__Goal of the exercise__: Report every line in the listing that contains the string "setdefault".

+---+

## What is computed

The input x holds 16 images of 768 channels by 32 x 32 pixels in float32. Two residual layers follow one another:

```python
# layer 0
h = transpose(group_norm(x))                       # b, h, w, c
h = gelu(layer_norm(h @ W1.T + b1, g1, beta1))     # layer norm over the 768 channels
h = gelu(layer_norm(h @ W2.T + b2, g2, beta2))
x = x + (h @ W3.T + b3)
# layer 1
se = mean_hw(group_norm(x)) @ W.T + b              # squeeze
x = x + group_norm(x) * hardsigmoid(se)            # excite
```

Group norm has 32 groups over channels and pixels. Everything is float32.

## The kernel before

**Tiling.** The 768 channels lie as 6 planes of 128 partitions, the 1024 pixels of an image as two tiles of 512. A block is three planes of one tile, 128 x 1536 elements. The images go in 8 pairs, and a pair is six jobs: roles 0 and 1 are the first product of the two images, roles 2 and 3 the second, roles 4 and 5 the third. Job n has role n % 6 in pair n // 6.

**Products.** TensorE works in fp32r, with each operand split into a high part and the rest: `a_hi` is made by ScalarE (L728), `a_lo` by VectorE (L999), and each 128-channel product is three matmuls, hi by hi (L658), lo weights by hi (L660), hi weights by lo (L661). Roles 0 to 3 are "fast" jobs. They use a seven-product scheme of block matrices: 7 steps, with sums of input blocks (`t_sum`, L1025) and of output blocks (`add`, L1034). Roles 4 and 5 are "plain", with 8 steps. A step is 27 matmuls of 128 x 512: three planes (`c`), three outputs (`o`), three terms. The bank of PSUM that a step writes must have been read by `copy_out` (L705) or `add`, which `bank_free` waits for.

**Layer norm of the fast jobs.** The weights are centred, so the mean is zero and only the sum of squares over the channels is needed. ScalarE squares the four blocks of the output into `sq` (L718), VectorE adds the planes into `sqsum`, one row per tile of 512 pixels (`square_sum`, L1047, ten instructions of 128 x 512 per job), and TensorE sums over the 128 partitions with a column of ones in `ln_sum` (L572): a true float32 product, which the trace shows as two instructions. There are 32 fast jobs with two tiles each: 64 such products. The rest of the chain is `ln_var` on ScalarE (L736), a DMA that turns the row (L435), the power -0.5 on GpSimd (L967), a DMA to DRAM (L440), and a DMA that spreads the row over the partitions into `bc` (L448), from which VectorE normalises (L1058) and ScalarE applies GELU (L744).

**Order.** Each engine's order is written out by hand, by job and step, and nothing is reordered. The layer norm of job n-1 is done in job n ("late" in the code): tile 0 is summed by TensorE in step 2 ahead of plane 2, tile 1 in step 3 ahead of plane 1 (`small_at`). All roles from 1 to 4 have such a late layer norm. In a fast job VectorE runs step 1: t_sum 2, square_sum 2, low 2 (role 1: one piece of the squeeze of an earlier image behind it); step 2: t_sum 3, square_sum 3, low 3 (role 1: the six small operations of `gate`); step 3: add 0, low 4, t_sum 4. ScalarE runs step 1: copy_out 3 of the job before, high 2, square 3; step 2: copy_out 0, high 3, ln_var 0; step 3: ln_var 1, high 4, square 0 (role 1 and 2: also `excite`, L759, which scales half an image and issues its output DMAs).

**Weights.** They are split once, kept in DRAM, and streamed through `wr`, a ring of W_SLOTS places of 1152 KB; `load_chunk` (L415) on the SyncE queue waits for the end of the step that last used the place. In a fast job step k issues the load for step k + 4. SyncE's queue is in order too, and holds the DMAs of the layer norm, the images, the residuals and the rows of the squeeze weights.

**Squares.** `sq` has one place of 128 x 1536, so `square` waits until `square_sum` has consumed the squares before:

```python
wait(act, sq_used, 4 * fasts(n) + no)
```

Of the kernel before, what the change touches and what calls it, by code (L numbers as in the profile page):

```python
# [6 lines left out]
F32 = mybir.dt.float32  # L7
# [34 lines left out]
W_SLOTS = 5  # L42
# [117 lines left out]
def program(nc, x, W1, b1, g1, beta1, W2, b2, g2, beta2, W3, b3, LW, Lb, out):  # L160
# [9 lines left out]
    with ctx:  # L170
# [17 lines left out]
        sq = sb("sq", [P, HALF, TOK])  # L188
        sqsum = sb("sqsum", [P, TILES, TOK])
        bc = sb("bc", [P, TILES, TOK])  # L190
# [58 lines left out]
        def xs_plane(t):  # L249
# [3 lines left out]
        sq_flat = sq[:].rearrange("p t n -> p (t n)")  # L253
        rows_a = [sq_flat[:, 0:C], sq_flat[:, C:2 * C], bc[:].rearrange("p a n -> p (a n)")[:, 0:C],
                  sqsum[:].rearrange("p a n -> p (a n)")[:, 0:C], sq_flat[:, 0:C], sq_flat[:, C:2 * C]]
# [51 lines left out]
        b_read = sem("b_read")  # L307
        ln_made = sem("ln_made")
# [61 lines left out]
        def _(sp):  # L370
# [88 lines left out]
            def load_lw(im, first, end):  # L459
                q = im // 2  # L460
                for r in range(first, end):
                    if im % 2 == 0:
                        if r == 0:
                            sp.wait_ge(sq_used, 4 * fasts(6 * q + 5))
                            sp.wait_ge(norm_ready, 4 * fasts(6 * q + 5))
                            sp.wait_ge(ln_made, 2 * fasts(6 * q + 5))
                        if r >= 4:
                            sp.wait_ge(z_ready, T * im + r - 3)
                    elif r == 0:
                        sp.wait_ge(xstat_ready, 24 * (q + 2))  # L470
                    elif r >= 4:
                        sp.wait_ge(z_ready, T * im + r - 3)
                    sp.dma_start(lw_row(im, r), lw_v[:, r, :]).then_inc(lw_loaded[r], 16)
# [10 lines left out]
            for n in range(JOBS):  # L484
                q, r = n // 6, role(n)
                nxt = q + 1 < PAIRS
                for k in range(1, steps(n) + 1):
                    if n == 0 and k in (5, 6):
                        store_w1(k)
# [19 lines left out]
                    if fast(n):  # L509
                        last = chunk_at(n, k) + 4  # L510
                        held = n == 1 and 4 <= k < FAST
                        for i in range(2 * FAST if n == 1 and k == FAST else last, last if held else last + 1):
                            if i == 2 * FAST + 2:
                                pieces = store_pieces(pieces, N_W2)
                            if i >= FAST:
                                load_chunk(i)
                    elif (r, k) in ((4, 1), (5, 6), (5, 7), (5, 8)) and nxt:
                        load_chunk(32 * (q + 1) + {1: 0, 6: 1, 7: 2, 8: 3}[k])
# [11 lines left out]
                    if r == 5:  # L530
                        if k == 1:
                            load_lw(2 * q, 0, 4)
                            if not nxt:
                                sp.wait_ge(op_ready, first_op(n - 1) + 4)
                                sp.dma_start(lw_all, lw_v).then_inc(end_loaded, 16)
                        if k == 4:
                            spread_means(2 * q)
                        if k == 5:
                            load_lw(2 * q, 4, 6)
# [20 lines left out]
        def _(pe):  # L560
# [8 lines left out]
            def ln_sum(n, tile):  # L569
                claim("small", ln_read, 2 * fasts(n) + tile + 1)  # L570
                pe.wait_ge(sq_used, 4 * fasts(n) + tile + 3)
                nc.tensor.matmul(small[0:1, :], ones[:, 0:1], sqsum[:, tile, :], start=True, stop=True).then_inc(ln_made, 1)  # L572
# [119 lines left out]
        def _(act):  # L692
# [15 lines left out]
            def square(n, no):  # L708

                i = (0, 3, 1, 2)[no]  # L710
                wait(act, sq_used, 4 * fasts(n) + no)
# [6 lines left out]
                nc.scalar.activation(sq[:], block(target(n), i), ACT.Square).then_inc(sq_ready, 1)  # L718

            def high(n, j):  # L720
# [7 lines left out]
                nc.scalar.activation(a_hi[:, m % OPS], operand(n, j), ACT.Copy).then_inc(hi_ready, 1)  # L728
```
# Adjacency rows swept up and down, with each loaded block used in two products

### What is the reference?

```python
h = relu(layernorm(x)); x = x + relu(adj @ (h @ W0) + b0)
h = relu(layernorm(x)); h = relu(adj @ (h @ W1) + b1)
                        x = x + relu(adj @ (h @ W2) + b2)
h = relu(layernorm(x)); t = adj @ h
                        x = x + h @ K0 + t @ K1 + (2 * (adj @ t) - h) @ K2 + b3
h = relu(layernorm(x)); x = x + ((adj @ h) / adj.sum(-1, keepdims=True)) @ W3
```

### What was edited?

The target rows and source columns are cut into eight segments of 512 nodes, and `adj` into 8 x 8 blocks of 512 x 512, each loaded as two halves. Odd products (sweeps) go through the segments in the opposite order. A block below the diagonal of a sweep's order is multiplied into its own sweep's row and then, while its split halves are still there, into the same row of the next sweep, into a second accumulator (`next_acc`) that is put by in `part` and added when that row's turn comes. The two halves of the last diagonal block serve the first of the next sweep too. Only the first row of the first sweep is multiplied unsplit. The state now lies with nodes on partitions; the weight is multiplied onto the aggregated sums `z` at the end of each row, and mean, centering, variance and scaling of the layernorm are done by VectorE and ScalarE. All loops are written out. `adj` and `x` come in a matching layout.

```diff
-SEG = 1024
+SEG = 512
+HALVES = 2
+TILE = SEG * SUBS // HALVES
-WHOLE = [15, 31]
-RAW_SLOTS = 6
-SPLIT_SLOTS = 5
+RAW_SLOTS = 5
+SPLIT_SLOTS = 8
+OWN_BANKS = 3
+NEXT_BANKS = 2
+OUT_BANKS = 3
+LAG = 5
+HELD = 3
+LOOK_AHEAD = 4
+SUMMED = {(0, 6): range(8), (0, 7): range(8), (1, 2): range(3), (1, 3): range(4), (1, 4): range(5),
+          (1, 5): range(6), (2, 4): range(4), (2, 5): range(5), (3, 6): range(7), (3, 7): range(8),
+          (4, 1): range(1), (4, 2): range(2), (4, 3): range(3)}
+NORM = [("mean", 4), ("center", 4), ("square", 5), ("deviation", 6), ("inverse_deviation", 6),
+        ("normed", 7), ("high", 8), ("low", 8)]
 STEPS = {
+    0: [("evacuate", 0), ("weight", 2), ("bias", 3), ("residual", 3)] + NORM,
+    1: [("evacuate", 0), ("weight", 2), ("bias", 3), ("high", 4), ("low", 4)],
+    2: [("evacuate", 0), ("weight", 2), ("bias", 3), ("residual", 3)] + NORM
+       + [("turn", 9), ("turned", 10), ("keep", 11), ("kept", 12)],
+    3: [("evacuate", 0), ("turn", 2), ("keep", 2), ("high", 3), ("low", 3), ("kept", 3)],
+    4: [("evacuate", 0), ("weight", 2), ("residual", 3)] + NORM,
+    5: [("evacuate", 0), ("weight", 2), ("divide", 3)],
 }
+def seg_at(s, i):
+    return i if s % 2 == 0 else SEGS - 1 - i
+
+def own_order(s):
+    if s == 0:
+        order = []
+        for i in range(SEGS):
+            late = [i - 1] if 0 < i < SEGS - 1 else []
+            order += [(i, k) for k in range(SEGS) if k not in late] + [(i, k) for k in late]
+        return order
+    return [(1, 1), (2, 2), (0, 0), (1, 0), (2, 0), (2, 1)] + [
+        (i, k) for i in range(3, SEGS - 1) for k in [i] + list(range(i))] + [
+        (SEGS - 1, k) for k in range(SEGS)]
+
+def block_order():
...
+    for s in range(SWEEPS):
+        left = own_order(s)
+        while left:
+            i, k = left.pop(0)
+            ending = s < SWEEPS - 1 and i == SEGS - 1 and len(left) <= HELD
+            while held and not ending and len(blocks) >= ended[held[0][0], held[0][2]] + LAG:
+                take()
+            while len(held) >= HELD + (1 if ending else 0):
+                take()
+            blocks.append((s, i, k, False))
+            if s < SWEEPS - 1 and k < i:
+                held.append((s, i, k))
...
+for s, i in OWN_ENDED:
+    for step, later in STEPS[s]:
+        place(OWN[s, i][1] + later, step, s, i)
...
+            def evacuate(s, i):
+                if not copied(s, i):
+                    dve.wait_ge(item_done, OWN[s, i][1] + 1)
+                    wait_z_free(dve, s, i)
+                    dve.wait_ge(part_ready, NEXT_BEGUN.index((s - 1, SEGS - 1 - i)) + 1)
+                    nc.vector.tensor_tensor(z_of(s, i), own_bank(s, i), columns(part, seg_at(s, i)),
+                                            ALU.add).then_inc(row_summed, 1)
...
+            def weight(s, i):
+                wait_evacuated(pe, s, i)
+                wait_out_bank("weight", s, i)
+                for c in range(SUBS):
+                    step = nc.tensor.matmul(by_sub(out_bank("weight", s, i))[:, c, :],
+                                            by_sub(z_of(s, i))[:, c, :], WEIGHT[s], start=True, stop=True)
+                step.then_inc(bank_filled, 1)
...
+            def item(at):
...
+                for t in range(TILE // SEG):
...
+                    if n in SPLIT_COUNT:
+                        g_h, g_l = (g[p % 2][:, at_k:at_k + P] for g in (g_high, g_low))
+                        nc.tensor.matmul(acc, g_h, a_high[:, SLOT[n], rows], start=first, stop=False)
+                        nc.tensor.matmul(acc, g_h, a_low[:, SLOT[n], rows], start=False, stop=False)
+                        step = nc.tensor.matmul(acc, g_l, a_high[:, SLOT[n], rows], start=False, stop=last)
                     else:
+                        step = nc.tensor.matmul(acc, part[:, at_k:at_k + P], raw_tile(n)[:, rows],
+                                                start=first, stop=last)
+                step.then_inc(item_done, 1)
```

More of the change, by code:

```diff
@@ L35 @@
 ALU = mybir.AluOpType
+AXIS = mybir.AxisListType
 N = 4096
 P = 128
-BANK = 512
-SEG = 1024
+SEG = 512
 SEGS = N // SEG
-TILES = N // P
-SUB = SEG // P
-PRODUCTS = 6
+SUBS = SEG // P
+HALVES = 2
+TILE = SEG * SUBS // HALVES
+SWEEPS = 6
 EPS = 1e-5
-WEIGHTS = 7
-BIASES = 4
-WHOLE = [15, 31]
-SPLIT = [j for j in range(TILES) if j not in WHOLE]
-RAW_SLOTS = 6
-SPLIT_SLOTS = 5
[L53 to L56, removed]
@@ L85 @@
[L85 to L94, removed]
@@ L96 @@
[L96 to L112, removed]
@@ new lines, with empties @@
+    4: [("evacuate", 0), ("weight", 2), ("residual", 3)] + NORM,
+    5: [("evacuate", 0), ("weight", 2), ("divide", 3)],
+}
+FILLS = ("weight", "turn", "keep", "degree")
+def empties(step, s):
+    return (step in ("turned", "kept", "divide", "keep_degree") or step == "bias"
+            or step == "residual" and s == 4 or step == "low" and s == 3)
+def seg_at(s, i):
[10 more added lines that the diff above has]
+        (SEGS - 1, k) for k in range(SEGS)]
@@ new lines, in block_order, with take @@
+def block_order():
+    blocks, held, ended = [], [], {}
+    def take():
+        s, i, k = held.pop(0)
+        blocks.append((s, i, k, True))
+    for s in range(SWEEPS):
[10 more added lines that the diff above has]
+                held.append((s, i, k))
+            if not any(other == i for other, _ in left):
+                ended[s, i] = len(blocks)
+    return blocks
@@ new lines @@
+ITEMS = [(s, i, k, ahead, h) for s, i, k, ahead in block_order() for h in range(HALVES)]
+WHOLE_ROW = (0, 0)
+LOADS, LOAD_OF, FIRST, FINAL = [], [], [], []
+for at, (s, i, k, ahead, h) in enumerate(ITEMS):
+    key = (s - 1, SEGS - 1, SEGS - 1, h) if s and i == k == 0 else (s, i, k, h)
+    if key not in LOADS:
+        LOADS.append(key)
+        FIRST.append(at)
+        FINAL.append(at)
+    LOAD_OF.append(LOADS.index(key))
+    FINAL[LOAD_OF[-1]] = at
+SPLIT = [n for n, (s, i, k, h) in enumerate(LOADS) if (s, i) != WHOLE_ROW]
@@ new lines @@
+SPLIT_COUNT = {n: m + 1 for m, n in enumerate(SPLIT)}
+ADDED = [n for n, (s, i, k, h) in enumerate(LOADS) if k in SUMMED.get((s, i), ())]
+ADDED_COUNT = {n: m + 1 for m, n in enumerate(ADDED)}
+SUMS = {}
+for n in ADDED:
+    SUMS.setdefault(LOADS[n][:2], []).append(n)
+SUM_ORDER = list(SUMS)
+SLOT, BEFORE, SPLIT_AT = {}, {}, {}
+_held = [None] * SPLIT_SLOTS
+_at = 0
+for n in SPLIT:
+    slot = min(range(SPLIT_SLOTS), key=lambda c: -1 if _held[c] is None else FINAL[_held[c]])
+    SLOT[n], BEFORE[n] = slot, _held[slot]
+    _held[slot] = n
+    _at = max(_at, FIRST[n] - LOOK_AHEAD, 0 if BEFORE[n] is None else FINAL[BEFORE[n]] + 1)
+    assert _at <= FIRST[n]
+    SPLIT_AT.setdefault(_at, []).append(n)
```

+---+

__Output for this task__:
+    SUMS.setdefault(LOADS[n][:2], []).append(n)
+    SPLIT_AT.setdefault(_at, []).append(n)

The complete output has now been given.